• Requirement: Please repeat, from the entries that follow, the lines from the one containing "L0_ffn_ln_b: float32 [2, 256]" through the one containing "## Trying a fix" exactly, adding nothing.
*** Begin section ***
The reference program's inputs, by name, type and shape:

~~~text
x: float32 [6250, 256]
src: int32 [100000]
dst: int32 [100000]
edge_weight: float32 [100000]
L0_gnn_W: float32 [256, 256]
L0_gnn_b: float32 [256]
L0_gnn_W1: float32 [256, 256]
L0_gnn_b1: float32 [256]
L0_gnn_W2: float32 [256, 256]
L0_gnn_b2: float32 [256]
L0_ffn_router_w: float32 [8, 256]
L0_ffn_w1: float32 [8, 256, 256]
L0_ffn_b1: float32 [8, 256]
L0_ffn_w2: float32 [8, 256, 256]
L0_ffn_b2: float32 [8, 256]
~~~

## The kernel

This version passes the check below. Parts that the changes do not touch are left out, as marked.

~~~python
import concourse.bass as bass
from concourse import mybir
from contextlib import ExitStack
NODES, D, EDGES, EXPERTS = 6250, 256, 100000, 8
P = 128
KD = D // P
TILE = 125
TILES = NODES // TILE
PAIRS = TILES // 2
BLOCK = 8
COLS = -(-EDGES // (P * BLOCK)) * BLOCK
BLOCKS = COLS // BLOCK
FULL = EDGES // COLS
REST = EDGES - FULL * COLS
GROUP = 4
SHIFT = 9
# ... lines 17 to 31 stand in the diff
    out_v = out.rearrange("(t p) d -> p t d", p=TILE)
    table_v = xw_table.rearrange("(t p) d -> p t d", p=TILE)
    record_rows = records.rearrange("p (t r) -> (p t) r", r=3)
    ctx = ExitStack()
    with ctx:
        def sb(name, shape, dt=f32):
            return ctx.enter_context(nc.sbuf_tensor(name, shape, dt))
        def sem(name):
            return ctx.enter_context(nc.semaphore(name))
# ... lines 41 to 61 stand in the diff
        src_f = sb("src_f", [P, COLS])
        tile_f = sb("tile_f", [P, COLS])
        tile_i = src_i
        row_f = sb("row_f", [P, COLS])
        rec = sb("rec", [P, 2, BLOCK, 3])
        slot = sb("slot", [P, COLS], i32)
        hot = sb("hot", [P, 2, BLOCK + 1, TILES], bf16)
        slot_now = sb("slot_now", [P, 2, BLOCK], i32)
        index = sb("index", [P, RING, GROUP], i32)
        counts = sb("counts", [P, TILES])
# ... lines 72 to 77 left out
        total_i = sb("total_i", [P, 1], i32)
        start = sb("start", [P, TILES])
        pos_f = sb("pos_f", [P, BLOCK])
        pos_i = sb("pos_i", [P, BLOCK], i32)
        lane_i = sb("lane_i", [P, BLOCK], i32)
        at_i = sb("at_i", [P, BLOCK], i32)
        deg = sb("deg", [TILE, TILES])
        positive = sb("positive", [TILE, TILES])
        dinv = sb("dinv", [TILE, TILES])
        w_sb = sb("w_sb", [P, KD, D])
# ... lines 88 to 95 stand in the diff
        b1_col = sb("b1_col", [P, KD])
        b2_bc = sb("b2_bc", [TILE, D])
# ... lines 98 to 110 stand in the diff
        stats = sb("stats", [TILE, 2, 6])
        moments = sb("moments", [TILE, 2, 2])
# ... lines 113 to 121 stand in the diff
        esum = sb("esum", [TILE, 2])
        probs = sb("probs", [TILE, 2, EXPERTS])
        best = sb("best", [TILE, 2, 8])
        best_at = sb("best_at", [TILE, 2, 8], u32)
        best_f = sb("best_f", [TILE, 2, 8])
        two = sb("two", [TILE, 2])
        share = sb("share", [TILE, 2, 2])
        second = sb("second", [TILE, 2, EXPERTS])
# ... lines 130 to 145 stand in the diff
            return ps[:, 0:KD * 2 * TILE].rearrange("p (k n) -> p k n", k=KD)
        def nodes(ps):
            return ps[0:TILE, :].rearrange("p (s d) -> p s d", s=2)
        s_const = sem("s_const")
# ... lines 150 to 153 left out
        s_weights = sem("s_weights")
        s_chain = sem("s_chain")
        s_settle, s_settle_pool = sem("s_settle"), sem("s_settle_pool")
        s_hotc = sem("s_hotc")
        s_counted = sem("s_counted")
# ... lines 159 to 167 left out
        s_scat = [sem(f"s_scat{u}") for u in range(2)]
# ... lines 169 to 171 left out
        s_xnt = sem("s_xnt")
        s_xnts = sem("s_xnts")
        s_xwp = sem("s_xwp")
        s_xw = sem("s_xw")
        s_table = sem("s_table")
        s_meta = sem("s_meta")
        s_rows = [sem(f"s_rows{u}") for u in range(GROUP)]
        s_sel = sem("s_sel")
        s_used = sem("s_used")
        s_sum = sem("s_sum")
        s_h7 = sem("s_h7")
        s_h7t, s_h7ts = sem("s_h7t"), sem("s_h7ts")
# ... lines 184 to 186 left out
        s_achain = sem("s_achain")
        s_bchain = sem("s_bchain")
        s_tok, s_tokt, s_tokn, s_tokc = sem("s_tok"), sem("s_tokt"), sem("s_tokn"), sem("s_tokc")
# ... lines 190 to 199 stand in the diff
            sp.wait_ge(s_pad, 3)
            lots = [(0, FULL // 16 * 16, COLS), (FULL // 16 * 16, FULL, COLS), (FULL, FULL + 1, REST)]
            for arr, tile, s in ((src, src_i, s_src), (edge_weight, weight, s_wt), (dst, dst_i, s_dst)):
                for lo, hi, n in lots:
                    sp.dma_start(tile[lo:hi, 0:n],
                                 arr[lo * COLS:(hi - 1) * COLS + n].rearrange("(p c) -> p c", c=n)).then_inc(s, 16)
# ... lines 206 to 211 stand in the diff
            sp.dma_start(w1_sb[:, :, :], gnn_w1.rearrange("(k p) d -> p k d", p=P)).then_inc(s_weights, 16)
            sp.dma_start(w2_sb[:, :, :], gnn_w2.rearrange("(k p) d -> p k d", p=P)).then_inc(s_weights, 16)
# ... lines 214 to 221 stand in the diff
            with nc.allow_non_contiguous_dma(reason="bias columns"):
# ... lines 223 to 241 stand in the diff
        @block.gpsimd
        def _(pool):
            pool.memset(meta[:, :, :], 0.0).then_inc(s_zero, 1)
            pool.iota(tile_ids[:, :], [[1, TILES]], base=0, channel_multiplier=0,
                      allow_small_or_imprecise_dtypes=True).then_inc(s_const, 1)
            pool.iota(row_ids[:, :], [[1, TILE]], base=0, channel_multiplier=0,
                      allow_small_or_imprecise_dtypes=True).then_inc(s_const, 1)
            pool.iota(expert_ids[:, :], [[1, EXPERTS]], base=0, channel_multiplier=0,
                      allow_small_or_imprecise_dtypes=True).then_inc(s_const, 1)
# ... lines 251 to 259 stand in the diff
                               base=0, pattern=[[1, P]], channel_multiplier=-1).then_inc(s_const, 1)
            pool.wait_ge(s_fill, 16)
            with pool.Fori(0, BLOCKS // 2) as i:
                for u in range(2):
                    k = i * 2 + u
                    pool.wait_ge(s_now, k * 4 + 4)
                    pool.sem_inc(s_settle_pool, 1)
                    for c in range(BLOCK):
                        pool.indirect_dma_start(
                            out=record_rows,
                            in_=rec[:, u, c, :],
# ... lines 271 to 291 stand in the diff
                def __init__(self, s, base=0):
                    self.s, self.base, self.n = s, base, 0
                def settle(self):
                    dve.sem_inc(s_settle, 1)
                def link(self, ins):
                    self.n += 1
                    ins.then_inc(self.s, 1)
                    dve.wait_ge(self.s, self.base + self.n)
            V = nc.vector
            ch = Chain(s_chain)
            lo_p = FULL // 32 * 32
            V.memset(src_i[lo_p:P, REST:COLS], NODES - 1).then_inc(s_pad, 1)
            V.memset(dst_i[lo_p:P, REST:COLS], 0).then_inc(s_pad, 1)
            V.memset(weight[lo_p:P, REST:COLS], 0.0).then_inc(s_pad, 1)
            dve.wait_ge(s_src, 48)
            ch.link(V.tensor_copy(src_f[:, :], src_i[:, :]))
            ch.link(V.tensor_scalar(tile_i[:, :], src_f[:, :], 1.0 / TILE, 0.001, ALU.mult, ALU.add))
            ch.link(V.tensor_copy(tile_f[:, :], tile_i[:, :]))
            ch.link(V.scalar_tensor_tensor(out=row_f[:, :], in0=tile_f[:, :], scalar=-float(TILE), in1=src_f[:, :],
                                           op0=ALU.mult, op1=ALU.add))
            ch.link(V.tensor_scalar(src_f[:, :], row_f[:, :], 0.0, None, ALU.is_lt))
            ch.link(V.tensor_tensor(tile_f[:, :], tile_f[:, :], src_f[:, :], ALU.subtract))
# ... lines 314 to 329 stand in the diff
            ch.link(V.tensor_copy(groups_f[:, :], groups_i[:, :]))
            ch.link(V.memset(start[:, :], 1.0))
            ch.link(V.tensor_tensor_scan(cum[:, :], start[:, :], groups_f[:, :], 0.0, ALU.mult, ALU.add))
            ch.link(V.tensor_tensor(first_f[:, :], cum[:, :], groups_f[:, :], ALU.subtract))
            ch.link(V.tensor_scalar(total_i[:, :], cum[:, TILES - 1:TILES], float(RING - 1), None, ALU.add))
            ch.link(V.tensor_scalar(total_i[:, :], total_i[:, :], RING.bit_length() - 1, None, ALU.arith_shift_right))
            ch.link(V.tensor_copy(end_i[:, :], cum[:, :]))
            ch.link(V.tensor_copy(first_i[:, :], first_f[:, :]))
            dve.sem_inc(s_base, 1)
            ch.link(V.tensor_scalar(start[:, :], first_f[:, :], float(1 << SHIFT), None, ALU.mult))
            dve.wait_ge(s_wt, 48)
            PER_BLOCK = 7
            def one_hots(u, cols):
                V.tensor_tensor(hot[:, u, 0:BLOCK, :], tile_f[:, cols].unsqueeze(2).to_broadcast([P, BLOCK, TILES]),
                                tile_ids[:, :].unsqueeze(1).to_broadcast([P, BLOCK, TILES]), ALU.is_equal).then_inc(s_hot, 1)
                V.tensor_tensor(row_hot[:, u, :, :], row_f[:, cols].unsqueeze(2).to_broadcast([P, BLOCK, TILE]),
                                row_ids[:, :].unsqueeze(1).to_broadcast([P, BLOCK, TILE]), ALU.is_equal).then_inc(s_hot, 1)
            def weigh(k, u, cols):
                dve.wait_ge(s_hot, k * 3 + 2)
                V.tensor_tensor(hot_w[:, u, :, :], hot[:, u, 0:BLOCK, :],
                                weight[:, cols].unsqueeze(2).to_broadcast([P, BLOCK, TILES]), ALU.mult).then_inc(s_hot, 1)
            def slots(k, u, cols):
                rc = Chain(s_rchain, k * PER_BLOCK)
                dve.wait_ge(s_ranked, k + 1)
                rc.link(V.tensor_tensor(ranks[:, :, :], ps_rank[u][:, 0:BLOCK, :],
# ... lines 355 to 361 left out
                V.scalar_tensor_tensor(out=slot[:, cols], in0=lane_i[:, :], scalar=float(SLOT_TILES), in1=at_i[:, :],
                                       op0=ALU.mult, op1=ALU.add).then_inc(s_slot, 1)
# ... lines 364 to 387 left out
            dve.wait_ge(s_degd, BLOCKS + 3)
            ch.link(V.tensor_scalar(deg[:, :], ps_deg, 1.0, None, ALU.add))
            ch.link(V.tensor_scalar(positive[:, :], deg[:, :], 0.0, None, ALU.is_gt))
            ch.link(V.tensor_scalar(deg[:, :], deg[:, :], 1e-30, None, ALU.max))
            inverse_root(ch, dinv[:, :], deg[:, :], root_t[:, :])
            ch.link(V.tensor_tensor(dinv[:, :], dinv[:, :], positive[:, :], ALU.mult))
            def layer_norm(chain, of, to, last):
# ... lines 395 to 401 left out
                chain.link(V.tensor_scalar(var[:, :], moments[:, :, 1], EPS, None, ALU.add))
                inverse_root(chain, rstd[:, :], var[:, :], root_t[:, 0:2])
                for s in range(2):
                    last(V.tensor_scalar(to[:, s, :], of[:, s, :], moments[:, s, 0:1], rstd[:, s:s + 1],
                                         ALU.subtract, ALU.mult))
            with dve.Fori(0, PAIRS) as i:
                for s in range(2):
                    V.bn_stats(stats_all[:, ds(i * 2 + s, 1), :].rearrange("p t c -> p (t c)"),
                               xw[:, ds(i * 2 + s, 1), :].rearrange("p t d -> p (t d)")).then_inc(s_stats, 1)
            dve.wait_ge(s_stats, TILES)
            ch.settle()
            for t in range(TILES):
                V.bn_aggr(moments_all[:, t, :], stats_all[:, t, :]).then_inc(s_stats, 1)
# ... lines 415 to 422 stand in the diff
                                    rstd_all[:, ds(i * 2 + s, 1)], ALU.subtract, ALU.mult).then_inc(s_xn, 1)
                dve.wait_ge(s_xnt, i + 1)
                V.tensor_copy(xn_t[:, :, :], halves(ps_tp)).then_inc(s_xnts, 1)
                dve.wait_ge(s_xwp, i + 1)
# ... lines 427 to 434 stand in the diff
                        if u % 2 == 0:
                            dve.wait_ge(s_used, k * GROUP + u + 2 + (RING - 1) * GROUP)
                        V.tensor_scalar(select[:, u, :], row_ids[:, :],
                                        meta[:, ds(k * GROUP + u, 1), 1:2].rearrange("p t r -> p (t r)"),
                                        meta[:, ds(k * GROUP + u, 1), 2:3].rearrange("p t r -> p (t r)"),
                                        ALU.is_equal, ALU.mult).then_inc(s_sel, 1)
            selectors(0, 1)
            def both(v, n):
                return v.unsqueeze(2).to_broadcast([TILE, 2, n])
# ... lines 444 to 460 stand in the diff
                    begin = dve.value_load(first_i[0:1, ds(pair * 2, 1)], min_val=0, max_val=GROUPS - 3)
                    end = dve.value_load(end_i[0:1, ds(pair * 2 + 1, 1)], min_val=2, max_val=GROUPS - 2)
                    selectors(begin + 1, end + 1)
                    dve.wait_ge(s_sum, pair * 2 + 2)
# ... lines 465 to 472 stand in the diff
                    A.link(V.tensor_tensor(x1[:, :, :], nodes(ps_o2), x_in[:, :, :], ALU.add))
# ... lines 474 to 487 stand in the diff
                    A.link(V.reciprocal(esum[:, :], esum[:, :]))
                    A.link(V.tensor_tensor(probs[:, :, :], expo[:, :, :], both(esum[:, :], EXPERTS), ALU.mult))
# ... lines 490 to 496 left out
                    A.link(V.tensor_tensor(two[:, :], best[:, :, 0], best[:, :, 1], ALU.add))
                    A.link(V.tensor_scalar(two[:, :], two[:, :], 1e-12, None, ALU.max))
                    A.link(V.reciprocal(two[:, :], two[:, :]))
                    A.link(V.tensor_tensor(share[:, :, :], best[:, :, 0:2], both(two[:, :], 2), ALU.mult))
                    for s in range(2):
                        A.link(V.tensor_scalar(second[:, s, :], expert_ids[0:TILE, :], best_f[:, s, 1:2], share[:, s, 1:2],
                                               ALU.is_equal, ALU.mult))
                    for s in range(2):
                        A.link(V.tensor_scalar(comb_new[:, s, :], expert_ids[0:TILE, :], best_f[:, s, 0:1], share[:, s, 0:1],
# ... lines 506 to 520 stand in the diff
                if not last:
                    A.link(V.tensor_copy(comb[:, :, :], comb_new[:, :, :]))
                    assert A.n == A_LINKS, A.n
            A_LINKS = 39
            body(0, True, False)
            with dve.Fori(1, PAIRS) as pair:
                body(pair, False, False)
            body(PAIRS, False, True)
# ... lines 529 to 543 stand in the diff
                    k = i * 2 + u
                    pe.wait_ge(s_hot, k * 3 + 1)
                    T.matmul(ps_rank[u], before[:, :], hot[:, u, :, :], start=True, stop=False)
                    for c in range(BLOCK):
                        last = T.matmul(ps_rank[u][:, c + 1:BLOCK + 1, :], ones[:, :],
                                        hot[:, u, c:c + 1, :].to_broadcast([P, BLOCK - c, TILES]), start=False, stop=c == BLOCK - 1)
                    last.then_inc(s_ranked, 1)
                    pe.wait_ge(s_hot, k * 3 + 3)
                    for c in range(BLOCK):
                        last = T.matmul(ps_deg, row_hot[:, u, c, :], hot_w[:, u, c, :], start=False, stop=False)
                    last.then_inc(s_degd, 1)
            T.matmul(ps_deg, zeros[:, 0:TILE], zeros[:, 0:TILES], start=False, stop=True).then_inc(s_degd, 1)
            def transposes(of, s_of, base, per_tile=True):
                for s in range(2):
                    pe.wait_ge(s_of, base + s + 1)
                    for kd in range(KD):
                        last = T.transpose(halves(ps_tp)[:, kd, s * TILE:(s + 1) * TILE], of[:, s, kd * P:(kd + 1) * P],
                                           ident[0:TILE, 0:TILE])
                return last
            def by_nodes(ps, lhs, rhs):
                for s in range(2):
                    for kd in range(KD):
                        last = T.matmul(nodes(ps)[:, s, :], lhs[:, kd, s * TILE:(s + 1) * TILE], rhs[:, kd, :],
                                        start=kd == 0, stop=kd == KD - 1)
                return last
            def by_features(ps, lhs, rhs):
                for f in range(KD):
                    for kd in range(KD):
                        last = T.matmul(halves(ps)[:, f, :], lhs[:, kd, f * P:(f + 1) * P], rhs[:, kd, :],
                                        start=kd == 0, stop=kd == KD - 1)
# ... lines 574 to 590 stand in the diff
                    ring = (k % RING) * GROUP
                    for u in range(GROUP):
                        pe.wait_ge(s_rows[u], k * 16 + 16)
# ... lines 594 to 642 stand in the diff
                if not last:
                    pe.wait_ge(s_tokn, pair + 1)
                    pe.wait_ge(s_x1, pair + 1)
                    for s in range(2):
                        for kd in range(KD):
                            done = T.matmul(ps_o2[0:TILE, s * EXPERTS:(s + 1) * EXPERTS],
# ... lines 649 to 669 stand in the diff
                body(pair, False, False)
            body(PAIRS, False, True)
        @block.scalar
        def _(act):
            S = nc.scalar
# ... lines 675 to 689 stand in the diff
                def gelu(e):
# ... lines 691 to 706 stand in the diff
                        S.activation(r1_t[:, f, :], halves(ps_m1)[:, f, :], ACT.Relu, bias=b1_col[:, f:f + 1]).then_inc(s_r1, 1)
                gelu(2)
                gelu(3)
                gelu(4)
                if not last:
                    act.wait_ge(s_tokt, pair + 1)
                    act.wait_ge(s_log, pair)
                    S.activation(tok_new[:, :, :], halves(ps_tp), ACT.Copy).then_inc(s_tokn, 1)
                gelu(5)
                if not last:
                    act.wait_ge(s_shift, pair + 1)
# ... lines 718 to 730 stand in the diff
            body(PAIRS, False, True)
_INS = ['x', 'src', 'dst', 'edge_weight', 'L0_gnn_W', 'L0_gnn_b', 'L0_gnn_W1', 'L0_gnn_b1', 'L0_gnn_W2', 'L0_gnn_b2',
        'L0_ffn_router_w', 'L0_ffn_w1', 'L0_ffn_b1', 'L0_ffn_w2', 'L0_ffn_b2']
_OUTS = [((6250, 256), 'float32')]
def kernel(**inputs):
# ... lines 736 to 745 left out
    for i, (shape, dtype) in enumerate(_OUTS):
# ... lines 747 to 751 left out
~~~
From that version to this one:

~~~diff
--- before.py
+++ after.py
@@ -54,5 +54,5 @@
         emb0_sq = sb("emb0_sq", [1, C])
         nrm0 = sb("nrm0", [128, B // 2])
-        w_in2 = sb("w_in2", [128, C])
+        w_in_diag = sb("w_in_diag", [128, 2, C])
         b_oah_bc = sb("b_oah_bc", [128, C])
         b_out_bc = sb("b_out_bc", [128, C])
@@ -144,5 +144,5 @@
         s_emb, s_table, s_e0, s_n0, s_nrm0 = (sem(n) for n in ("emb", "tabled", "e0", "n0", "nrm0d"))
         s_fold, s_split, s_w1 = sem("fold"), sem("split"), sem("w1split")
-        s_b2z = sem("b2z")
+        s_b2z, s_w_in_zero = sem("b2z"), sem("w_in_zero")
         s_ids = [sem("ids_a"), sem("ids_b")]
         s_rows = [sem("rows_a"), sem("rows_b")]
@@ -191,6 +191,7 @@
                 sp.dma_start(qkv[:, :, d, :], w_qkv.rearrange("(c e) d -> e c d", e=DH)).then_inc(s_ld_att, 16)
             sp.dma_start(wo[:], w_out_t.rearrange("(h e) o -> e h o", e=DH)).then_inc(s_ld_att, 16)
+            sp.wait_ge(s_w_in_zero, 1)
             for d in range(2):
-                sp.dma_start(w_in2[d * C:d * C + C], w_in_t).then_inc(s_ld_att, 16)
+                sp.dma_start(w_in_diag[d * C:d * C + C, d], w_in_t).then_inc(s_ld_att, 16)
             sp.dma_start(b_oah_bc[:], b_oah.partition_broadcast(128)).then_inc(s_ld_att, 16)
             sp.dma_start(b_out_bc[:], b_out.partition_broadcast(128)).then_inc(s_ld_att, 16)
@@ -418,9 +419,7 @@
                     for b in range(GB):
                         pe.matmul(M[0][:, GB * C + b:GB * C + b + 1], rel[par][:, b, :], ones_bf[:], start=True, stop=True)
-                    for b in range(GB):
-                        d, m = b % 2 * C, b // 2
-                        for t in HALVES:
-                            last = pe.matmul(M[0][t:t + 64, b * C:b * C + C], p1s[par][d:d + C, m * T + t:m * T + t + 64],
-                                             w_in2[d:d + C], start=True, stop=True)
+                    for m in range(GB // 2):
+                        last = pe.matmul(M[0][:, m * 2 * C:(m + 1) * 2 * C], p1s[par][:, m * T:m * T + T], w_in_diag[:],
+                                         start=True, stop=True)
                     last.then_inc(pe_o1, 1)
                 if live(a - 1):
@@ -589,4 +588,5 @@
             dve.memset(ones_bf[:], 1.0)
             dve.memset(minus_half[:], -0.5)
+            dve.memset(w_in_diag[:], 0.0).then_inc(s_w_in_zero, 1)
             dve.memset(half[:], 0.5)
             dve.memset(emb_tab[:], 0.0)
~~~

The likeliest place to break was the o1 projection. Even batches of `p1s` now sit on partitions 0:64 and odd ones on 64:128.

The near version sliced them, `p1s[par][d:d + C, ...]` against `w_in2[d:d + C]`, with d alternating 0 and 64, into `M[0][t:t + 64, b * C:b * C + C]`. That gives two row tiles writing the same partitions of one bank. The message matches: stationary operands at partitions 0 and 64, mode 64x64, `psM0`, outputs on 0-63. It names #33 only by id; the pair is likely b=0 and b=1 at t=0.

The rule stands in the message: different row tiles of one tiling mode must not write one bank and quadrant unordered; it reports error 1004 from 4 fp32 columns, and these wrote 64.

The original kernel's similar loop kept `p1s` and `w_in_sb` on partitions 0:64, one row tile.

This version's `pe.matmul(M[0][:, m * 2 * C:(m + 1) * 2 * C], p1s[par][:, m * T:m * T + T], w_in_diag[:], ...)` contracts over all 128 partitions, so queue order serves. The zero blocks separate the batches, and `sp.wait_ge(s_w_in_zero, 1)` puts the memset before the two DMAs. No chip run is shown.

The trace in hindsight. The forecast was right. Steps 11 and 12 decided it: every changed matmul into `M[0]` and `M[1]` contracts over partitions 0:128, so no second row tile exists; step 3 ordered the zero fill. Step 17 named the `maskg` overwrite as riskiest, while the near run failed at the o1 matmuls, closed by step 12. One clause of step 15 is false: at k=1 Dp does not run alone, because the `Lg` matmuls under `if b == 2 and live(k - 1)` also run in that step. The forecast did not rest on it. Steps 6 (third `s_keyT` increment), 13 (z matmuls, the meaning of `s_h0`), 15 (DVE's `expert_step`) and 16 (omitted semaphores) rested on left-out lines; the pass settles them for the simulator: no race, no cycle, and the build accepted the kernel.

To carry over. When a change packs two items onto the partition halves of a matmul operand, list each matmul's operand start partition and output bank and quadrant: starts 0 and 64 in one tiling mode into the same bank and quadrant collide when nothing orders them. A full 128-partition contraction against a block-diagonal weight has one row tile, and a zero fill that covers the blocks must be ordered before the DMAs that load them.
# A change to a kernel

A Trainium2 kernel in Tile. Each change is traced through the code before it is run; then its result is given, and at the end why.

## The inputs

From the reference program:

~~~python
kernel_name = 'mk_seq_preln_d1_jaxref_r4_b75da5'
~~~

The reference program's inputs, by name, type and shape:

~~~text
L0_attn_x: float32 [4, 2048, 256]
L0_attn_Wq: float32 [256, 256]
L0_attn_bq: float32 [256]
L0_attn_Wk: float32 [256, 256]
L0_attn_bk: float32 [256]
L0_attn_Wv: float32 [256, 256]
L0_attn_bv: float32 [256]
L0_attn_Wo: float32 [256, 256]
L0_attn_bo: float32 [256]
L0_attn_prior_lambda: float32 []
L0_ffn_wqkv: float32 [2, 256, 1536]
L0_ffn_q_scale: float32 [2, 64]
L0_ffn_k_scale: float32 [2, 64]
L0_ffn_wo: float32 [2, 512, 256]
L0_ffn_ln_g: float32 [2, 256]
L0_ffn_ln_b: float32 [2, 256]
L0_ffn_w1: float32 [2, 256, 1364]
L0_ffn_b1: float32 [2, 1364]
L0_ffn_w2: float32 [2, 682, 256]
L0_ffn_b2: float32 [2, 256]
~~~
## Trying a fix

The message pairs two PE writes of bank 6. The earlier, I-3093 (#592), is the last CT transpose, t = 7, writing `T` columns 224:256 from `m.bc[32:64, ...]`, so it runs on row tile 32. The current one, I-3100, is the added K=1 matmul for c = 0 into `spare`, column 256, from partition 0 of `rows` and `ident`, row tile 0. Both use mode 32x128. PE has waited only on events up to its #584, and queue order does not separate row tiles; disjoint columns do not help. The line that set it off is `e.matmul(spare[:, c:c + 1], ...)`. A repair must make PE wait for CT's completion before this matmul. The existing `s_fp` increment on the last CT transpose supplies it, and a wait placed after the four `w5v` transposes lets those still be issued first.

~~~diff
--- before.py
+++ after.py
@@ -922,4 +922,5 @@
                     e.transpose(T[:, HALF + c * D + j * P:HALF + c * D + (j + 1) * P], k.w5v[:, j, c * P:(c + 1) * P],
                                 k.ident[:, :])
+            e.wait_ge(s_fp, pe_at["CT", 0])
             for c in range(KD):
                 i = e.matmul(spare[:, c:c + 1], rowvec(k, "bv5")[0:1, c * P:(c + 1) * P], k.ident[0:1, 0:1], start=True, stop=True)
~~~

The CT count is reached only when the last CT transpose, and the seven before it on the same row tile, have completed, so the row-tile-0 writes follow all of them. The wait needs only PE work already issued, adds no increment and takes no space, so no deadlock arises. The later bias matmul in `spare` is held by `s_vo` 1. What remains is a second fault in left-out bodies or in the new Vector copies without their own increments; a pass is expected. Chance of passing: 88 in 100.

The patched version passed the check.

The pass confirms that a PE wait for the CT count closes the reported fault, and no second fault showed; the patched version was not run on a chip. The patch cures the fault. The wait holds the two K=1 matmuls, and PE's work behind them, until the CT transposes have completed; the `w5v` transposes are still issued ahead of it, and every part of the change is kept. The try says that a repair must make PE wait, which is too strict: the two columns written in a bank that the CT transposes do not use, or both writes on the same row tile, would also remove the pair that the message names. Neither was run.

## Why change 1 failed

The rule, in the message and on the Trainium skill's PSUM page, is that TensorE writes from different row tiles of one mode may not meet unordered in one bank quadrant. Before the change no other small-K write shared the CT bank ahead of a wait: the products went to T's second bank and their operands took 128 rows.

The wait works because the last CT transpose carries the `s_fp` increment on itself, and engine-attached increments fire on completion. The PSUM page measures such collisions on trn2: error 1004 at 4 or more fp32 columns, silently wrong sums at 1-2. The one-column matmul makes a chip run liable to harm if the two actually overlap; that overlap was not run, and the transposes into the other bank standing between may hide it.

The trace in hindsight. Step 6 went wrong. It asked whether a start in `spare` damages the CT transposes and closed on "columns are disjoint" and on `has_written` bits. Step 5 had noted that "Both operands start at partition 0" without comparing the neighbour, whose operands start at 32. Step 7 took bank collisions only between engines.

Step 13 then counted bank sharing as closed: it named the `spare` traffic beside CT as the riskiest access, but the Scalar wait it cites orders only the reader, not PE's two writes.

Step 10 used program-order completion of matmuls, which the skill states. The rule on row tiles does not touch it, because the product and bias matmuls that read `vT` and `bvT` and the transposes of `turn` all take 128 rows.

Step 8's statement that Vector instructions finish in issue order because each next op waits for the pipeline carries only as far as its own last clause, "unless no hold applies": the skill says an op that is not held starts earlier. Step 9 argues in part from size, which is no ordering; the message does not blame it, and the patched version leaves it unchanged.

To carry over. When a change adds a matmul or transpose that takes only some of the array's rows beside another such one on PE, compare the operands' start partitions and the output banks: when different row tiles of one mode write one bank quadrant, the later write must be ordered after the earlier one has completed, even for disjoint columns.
*** End section ***
• Response to this exercise:
L0_ffn_ln_b: float32 [2, 256]
L0_ffn_w1: float32 [2, 256, 1364]
L0_ffn_b1: float32 [2, 1364]
L0_ffn_w2: float32 [2, 682, 256]
L0_ffn_b2: float32 [2, 256]
~~~
## Trying a fix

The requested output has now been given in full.